***** Dataset *****

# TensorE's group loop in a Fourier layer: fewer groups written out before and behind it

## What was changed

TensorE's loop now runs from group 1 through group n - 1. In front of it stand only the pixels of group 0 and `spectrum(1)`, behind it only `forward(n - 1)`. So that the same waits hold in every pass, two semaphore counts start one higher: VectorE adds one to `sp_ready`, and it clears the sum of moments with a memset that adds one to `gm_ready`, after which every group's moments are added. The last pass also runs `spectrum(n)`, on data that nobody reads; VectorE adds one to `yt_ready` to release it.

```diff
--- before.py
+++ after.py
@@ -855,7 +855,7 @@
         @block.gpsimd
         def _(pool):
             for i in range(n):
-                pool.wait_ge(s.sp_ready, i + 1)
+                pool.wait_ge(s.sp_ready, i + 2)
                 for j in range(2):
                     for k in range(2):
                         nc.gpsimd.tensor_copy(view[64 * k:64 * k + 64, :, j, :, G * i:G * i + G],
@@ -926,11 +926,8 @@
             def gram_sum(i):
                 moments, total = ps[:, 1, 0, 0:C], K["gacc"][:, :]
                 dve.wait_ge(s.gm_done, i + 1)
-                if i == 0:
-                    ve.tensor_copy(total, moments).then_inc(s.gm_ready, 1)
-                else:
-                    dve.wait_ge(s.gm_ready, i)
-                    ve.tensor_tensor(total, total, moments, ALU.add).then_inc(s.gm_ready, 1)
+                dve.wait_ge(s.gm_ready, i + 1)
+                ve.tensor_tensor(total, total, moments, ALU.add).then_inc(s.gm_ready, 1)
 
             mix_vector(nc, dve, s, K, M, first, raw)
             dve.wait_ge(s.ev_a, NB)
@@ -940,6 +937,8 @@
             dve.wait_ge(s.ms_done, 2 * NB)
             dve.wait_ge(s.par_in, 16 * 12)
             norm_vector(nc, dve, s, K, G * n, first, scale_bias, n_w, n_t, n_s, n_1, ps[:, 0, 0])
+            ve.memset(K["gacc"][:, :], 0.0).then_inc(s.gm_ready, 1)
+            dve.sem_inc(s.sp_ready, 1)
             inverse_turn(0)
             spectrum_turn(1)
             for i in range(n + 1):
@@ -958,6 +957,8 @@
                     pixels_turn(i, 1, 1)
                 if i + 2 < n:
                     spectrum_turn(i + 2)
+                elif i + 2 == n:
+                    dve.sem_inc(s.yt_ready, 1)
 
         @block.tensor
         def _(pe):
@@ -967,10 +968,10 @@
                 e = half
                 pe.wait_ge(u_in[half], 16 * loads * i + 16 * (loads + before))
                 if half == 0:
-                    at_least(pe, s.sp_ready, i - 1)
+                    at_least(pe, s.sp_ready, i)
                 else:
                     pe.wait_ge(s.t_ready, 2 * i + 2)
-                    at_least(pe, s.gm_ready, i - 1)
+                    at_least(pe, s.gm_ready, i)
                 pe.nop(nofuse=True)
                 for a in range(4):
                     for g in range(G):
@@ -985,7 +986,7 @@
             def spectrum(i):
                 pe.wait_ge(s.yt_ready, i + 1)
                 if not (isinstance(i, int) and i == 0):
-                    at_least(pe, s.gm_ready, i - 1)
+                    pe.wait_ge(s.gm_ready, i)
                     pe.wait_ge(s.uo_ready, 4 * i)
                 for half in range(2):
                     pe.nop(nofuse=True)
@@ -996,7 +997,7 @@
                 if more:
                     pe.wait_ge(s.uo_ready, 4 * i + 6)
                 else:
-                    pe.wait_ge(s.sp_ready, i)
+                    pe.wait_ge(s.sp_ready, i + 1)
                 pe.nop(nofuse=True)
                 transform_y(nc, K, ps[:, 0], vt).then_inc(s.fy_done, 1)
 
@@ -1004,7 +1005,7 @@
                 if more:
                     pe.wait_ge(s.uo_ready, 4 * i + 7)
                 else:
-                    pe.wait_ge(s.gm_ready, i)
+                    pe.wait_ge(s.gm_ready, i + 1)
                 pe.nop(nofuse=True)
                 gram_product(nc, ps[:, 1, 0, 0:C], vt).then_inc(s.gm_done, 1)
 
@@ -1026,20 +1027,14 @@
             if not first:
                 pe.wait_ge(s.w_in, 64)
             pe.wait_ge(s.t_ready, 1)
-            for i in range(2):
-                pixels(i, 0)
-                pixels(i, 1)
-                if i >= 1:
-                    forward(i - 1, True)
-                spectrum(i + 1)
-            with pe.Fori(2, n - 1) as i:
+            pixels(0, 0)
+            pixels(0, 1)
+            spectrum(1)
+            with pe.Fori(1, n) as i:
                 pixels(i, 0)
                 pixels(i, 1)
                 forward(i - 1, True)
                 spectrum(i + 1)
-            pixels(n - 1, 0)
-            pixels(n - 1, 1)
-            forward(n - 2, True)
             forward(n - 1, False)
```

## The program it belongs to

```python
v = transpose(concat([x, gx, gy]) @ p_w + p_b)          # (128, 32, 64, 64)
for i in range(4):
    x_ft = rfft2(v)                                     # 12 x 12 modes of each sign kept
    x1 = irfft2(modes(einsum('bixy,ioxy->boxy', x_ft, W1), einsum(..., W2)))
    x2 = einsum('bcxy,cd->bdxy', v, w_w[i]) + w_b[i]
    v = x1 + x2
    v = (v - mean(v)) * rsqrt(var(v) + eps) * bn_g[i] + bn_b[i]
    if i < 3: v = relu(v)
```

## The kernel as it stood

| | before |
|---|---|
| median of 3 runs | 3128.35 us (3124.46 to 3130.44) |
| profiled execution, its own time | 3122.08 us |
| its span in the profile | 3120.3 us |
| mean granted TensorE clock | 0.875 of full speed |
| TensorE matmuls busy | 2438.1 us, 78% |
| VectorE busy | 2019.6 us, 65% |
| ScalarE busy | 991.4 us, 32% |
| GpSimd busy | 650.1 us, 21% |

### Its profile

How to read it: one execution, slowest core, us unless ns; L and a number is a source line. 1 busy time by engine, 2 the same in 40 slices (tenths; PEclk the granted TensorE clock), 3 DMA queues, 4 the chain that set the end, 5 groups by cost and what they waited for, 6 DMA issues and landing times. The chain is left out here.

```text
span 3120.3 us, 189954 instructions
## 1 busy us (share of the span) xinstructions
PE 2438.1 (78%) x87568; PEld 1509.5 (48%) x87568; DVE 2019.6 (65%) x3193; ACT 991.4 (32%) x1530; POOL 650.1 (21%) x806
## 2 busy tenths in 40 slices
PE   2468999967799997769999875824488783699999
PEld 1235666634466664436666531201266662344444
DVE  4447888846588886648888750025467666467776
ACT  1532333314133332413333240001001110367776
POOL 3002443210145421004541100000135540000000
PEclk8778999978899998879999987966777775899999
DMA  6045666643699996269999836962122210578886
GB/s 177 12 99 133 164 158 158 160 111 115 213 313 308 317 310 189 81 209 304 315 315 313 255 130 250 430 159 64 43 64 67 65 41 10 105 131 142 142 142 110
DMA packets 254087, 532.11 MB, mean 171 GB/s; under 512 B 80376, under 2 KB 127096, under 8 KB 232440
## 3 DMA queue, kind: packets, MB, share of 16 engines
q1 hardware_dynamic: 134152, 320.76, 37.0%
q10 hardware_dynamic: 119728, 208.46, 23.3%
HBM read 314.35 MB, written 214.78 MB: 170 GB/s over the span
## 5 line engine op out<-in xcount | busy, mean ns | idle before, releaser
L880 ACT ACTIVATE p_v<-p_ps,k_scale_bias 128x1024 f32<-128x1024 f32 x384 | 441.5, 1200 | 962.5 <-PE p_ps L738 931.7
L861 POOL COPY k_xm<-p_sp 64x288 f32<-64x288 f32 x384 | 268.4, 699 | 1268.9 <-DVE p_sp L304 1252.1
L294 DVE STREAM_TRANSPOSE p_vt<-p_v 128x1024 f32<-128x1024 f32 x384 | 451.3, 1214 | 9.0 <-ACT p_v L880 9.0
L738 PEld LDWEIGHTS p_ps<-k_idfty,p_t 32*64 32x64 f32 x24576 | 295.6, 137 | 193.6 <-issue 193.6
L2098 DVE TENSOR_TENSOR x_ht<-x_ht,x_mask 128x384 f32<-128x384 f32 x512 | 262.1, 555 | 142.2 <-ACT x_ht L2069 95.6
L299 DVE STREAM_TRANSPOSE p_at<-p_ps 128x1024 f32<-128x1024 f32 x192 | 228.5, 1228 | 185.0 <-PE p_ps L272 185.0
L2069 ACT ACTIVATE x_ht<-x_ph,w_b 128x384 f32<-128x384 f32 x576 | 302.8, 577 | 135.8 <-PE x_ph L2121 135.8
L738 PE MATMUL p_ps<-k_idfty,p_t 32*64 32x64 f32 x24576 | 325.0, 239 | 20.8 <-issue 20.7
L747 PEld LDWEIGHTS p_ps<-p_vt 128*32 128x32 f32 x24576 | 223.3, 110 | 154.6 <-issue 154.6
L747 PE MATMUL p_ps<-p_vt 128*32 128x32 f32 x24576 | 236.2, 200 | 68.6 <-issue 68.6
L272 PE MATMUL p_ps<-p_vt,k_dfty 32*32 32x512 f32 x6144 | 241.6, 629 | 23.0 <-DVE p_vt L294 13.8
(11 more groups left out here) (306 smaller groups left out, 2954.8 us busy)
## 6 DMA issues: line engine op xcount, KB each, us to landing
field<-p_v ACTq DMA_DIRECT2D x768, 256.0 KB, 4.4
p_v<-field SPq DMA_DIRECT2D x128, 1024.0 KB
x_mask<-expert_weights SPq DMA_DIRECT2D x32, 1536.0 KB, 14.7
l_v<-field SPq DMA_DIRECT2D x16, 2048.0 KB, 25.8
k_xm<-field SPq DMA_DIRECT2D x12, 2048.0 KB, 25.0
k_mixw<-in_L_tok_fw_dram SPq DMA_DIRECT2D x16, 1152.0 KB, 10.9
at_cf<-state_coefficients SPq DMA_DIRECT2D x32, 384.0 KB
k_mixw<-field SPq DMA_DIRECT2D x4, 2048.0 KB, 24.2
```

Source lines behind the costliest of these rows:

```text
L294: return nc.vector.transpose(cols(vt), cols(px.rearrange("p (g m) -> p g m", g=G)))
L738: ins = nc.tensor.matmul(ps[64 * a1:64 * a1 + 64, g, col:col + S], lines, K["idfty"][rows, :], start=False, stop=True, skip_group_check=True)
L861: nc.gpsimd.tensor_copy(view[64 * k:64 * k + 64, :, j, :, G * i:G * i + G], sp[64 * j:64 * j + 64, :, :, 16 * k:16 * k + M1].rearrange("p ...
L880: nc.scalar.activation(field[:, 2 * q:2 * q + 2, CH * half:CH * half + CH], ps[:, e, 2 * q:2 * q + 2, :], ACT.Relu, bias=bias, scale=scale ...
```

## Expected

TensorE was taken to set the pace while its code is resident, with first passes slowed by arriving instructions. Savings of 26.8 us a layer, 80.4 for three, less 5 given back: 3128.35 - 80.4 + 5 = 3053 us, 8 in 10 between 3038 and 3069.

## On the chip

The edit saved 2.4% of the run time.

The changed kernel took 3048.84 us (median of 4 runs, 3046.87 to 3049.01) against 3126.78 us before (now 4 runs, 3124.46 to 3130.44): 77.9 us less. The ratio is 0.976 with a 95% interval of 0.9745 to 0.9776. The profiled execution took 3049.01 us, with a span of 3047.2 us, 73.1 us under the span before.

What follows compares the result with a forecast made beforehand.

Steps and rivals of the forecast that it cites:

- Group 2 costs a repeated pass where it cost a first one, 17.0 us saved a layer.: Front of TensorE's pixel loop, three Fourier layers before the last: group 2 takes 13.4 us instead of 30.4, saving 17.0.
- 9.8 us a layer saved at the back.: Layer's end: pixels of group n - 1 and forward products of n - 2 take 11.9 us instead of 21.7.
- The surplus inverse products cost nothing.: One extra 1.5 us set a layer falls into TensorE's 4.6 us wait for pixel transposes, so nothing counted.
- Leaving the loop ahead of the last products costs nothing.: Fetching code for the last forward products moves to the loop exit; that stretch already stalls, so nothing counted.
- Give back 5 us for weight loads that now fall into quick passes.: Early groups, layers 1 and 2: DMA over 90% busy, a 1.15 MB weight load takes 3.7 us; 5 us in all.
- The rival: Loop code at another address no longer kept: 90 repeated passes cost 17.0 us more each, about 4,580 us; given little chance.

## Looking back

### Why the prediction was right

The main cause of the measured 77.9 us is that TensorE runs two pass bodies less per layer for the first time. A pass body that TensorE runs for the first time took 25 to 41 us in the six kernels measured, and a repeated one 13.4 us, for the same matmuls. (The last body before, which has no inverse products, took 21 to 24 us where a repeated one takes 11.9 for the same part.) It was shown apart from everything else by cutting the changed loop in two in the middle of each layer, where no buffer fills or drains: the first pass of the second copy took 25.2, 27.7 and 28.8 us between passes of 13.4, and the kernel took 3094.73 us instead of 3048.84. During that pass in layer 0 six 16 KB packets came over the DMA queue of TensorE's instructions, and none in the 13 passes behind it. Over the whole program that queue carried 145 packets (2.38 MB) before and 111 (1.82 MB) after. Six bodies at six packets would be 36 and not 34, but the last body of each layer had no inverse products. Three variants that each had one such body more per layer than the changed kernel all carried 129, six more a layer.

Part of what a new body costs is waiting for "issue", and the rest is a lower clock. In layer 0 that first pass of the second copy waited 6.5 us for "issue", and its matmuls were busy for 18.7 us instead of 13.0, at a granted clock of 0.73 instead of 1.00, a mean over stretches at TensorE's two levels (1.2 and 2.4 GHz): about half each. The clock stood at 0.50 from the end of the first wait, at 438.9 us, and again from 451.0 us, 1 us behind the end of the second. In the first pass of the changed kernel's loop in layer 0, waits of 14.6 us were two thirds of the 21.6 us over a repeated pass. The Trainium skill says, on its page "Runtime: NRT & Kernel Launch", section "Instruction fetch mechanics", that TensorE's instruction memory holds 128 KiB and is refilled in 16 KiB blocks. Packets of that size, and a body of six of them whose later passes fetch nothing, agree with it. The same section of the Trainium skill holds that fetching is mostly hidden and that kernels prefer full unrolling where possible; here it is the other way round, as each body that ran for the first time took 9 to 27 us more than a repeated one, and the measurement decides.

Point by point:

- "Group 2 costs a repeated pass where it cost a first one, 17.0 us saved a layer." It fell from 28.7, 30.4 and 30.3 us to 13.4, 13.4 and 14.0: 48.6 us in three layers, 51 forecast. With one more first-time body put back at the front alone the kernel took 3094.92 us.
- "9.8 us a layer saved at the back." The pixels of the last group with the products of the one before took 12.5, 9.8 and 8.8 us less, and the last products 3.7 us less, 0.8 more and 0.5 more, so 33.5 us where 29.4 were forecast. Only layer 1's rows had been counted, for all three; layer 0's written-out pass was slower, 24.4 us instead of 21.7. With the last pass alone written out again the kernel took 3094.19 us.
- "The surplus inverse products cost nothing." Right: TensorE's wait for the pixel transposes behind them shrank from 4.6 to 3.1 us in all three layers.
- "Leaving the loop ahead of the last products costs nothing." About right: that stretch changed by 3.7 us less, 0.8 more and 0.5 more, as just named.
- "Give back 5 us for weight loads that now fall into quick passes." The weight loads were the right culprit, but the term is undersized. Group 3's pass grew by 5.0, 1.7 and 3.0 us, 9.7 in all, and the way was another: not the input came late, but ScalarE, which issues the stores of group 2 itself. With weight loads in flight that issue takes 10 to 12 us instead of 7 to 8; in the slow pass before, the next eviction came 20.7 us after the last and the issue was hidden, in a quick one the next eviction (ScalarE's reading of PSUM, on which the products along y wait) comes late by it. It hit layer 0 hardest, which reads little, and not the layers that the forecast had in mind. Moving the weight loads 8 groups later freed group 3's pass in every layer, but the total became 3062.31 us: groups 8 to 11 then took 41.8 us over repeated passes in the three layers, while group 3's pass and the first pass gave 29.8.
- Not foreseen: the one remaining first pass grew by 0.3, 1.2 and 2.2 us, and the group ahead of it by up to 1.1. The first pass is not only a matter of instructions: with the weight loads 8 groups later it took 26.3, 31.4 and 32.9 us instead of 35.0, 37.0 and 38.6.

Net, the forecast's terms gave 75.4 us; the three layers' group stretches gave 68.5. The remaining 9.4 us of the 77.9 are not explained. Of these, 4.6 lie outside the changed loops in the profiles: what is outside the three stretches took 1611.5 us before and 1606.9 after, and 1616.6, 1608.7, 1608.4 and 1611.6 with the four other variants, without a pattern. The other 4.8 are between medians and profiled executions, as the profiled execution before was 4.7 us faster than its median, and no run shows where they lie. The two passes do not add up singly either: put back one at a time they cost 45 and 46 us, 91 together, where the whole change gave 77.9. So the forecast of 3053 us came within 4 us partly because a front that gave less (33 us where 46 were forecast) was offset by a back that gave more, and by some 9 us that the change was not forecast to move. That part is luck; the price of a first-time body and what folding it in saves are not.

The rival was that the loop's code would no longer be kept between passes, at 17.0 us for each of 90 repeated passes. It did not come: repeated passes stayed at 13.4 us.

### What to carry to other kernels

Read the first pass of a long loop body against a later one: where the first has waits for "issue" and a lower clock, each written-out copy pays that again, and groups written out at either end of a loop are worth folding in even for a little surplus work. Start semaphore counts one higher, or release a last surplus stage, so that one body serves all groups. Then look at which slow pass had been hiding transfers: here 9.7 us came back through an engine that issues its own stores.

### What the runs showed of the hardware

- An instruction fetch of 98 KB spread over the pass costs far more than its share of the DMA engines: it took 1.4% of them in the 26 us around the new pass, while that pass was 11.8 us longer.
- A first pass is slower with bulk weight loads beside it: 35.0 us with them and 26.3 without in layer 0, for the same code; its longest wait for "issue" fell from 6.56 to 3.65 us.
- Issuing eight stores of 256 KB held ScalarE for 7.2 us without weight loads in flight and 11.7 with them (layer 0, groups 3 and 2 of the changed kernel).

*****

What to do: Exact reproduction is required. Give the lines of the data from its first line through the line containing "## What was changed", and no others.

Exercise answer:
# TensorE's group loop in a Fourier layer: fewer groups written out before and behind it

## What was changed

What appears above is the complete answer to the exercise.